Presentation on theme: "1 Carleton RtI training session April 30, 2013 Diane Torbenson RtI Greenvale Park Elementary School"— Presentation transcript:
1 Carleton RtI training session April 30, 2013 Diane Torbenson RtI Coach @ Greenvale Park Elementary School email@example.com
2 RtI stands for RESPONSE to INTERVENTION RtI is a process for helping students become successful. The process focuses on how a specific student responds to the specific intervention. RtI includes these steps: Identify a struggling student Implement an intervention to solve the problem Check to see if it worked (by monitoring data) I basically am a coach for the teachers.
3 THANK YOU Tutors are a vital part of our schools. This opportunity is important work. We love having volunteers/tutors come into the schools to work with children. We depend upon you! YOU MAKE A DIFFFERENCE!
5 1. Build Relationships: Get to know the child. Introduce yourself. Ask the child their name and possibly their interests, yet don’t probe for personal information. Listen and let the child know you care about them. Be friendly – yet firm You have a task to do in a certain amount of time. Be sure to use this time wisely and keep the child on task. It is ok to say NO and set boundaries for behavior. Encourage the child to WORK HARD, SHOW RESPECT, and help others to BELONG.
6 2. Be Positive and give specific praise: Praise goes a long way in helping a child succeed. When a child makes a mistake, try avoiding telling them they are wrong. Instead, try asking them to look again and see if there is another solution. You could also say, “Let’s try this again.” or “Can I help you?” Effective praise is specific, not general. It is better to say, “Good work, you answered 4 out of 5 questions correctly today.” Instead of just saying “Good Job.” Another example is to say, “Do you know what really smart thing you did today?” Then tell the child what you noticed them doing well. One more example is to find “½ rights”. In a math problem this could be they started the problem correctly or they did all of their subtraction right. This makes the child less defensive if you redirect them.
8 3. Show Interest: Show interest in the child. Look directly at the child when speaking to them. Keep the child focused and on task. Sit next to the child. Explain plan for the session. Be clear when giving directions.

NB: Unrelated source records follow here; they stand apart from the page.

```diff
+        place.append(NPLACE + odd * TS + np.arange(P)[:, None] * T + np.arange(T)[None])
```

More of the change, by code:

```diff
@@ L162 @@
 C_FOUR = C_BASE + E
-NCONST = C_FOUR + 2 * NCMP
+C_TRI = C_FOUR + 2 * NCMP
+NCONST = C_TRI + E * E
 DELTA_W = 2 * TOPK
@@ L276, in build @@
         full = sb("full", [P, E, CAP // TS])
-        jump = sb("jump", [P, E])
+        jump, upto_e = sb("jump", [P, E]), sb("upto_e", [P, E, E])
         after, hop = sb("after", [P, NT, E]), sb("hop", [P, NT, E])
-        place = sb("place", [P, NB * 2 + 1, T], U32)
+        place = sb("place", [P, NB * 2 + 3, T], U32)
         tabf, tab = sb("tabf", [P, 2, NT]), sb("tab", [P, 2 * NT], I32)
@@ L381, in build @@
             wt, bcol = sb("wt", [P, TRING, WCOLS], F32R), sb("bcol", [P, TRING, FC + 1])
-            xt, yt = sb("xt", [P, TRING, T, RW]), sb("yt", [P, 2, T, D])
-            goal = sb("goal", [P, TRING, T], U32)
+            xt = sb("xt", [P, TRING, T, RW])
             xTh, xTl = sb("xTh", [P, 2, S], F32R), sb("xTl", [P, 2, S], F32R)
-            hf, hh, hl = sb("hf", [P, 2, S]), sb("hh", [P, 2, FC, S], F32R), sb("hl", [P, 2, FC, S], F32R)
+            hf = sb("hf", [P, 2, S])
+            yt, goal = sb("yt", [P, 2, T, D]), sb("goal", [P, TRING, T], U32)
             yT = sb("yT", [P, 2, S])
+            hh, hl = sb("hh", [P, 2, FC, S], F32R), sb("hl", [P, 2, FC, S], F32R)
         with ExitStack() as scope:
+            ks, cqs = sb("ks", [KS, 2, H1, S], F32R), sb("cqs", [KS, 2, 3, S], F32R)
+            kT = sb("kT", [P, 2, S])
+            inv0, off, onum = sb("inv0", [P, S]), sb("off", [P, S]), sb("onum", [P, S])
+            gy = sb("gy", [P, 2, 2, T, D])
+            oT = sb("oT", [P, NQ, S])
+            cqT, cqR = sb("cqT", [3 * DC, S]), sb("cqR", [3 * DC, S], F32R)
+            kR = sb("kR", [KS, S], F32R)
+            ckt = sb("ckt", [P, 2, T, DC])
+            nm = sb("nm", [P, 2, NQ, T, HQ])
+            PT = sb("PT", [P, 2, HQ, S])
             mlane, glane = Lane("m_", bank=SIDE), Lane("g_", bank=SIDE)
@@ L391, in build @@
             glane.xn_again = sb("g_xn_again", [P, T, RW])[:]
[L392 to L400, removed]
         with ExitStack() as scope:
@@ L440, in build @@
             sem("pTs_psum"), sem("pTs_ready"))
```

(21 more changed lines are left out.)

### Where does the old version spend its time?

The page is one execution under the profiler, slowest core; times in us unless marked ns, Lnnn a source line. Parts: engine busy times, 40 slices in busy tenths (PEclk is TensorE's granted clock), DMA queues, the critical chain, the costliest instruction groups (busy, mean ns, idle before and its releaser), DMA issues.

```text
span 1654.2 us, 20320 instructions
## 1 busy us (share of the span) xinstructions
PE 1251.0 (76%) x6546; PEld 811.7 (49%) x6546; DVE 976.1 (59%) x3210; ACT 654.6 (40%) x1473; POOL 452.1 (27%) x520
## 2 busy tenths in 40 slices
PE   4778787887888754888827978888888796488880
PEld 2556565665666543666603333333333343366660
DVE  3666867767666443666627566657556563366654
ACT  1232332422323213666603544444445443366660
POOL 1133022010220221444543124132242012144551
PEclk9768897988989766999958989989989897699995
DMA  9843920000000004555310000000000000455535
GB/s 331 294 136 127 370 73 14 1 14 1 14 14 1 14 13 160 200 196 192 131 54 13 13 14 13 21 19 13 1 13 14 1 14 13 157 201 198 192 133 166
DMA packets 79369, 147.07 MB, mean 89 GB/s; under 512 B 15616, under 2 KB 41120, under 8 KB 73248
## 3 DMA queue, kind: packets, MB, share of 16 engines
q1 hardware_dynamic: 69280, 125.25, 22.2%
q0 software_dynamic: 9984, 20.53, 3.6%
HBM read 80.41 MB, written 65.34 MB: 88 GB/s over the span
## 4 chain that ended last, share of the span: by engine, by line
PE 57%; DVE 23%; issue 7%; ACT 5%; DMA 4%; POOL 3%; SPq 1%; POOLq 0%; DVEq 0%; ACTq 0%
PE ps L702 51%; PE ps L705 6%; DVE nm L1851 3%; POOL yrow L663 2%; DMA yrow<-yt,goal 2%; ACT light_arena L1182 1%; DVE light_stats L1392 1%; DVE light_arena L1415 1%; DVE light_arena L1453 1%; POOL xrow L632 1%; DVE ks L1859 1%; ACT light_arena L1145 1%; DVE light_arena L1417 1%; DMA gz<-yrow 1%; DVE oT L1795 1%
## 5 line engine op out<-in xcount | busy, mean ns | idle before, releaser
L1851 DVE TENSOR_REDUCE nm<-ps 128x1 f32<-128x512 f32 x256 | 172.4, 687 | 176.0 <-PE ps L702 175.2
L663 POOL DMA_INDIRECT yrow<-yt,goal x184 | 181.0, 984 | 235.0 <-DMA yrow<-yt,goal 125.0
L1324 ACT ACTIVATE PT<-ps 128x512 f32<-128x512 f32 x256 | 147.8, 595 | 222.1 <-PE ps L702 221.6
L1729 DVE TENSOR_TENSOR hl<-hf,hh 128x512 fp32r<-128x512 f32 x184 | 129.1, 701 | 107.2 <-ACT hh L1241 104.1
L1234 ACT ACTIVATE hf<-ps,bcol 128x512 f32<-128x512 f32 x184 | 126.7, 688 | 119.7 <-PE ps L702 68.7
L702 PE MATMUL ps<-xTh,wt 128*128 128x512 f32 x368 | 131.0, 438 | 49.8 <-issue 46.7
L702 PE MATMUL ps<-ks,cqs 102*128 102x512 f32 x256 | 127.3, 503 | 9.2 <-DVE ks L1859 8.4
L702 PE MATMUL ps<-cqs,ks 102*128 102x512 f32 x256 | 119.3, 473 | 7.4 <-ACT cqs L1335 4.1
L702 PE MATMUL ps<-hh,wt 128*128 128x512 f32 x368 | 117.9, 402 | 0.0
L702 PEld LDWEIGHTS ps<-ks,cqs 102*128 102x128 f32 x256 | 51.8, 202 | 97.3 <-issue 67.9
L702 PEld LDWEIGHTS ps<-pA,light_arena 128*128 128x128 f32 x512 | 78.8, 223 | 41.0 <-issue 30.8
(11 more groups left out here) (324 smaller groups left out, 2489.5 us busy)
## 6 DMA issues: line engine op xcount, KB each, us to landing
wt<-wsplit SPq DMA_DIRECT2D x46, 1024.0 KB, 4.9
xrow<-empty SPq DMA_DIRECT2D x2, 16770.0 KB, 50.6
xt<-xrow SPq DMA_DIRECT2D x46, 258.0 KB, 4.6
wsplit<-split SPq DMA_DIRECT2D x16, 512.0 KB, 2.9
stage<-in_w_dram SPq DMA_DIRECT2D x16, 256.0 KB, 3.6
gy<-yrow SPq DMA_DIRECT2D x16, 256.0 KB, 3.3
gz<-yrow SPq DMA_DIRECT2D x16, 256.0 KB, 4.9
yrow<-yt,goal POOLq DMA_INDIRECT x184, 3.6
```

9 4. Be Patient: Show empathy. The child may need directions repeated or paraphrased. They often need multiple opportunities before understanding the skill. Allow the child time to think and speak. It is ok to make mistakes. Tutors often work with children who are below grade level or behind on their work. Expect slow progress!
10 5. Establish Routine: Tell the child the plan for the session and follow this plan. Ex. First we will read this story, and then you will retell it to me in order. I will help you determine the main idea and 3 details. If you do more than one task with children during each session, it is best to have a set order. (Keep order each session.) Children like consistency and routine. If you have a set time for the session, it may be wise to show a timer. Children may be ok with working on a challenging task for 10 minutes. They often like knowing how much time is left.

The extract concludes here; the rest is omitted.